Склонившись над ней, Рэнд поцеловал ее в лоб.

– Не волнуйся, любовь моя. Я уверен, все обойдется. Давай я отведу тебя наверх. Доктор тебя осмотрит, и все будет хорошо.

Через несколько часов прибыл доктор Дэнис и тотчас же отправился в спальню герцогини, приказав всем посторонним удалиться. К этому времени Кейт уже чувствовала себя лучше, однако доктор приписал ей строгий постельный режим на ближайшие несколько дней, и Кейт, ворча, повиновалась.

Эндрю вернулся в Лондон, но Мэгги Рэнд попросил остаться до тех пор, пока Кейт не станет лучше, и та, естественно, согласилась.
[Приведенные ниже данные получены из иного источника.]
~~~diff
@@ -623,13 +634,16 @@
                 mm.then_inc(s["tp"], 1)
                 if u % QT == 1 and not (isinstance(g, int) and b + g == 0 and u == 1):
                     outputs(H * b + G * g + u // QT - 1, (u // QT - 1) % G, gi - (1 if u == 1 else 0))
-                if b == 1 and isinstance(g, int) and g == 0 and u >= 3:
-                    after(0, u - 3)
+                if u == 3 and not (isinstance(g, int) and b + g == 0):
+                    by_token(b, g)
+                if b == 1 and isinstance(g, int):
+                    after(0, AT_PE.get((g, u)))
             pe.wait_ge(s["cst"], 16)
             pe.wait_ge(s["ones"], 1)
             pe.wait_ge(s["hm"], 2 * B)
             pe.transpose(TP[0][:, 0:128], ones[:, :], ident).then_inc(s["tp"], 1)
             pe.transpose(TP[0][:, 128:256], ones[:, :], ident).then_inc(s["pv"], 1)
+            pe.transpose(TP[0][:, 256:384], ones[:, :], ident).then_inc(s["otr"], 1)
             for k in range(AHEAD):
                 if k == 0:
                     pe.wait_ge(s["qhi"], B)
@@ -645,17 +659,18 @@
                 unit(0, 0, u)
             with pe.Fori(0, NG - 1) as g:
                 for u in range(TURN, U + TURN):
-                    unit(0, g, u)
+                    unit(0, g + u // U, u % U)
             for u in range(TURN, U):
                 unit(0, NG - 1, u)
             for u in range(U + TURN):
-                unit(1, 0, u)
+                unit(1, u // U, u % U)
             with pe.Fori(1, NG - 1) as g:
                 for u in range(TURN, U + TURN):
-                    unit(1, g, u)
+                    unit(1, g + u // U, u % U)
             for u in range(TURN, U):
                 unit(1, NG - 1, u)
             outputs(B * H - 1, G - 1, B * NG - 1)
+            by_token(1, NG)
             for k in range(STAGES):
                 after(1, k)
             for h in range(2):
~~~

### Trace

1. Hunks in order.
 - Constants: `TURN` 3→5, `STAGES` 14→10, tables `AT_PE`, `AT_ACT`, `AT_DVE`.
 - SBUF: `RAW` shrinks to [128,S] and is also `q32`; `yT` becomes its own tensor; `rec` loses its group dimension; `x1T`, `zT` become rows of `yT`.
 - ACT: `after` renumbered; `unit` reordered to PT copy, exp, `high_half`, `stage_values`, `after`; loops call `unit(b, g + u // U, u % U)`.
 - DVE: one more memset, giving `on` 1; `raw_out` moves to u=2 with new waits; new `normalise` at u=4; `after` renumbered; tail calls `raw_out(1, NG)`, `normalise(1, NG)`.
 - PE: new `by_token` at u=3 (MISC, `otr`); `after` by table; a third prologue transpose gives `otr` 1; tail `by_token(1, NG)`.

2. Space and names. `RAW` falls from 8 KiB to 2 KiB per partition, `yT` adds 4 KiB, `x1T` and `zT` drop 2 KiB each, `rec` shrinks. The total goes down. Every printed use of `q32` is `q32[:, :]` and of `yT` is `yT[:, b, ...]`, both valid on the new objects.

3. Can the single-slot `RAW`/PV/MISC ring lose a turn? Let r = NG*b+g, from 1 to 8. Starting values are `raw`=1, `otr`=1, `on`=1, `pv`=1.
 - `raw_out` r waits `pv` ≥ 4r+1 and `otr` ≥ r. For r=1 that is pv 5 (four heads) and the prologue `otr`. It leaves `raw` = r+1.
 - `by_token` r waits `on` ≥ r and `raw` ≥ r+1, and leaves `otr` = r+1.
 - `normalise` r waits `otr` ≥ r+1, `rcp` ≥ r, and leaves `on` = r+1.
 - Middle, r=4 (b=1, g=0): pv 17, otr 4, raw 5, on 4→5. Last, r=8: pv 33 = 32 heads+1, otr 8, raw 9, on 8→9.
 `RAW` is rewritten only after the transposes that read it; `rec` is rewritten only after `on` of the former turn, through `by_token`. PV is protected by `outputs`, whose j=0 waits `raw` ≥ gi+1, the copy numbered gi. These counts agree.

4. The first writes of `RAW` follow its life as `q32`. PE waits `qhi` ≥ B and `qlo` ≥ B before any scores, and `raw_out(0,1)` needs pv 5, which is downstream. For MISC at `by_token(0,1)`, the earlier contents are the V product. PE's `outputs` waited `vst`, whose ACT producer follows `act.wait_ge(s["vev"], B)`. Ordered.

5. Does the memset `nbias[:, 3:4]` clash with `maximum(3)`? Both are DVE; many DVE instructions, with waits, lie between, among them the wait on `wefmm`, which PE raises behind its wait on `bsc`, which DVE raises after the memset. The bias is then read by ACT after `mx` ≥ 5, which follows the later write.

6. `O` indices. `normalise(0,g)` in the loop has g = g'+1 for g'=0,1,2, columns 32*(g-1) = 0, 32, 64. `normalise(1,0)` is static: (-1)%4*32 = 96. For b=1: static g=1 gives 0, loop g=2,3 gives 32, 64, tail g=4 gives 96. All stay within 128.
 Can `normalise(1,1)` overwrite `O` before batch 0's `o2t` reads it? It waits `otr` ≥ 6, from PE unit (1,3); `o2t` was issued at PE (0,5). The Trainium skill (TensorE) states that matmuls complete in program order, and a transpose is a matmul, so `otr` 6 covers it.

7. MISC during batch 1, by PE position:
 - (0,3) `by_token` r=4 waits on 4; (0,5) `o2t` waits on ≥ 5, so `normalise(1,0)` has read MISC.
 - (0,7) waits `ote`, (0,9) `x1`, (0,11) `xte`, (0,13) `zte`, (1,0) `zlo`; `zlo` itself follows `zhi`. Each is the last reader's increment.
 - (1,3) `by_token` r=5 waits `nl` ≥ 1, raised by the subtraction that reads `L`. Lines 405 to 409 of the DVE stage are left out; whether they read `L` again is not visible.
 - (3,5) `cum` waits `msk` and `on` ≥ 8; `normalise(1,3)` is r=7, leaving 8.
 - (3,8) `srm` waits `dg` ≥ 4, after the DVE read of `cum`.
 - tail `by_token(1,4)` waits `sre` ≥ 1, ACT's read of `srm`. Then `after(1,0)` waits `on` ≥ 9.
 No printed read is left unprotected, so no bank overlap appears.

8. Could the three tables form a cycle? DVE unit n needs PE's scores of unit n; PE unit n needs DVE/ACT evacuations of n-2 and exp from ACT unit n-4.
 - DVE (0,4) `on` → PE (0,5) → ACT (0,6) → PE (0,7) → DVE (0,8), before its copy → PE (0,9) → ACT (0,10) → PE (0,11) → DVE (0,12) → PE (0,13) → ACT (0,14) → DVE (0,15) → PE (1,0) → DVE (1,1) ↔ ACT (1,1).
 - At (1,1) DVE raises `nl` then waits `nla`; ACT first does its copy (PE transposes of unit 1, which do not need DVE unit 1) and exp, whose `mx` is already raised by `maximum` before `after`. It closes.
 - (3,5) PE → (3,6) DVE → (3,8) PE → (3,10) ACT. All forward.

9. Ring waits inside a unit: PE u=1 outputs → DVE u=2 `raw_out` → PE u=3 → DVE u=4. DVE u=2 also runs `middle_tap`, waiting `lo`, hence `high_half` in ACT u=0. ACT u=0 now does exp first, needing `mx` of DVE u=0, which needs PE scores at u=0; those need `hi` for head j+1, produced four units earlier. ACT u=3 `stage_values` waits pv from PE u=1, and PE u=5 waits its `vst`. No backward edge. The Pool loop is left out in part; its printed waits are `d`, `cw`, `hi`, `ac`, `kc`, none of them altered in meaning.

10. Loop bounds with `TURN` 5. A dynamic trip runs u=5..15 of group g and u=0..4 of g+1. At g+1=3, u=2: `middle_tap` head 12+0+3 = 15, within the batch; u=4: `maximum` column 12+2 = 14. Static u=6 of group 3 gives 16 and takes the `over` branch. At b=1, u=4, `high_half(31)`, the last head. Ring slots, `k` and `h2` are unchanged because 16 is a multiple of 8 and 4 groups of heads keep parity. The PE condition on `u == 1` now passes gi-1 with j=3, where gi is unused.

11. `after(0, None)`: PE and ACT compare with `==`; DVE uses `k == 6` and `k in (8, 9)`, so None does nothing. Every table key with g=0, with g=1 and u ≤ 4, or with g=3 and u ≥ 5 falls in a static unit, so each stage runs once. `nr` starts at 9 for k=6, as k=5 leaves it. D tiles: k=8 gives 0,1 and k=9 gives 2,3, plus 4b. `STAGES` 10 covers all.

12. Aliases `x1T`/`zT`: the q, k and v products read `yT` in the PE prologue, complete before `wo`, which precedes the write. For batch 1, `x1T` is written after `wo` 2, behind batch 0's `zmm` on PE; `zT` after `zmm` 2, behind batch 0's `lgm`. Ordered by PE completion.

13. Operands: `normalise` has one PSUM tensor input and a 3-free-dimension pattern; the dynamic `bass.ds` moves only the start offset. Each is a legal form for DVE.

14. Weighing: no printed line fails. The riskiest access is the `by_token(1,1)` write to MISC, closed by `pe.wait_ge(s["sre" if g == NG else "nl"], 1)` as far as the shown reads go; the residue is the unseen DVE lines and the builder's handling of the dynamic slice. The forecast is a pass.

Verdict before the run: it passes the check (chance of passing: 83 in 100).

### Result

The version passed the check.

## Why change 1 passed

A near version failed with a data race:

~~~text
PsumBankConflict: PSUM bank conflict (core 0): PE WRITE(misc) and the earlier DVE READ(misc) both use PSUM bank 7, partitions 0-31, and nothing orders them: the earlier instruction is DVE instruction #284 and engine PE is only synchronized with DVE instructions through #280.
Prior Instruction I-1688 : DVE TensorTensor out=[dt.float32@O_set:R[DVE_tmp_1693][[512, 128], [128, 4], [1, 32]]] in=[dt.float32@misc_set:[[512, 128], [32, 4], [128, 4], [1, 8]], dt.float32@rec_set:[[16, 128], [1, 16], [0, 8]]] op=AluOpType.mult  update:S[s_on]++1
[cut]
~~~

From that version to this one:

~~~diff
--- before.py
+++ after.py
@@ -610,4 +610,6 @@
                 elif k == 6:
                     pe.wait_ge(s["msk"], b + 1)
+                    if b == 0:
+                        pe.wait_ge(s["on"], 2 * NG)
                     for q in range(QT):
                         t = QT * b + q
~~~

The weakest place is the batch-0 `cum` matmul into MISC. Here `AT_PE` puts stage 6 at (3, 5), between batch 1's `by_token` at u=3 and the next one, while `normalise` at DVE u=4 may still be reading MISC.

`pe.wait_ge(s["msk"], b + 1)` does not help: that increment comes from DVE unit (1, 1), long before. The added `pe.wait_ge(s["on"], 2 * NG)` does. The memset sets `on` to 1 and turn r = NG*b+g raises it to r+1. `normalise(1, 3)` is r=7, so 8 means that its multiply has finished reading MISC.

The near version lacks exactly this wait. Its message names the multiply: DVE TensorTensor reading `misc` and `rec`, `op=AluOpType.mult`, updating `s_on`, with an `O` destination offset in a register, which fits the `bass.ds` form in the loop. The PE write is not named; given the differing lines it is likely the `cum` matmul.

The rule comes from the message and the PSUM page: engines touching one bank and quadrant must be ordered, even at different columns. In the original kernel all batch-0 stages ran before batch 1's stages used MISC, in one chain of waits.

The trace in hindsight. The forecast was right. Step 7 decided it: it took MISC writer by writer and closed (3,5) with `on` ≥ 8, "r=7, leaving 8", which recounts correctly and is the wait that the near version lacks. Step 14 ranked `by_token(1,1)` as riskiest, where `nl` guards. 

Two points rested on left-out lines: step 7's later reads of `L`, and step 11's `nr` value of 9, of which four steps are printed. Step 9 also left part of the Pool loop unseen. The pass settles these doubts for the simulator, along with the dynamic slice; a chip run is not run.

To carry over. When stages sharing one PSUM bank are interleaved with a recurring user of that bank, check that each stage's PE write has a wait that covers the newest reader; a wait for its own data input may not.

Спустя несколько дней состояние здоровья Кейт и в самом деле заметно улучшилось, во всяком случае, настолько, что она стала жаловаться на то, что ее круглые сутки держат в постели, и Рэнд нехотя согласился разрешить ей проводить каждый день по нескольку часов в саду.

– Он так о тебе заботится, – с улыбкой проговорила Мэгги, когда они с Кейт уселись на удобные мягкие стулья, которые для них вынес в сад лакей. – Никогда не видела, чтобы он так себя вел.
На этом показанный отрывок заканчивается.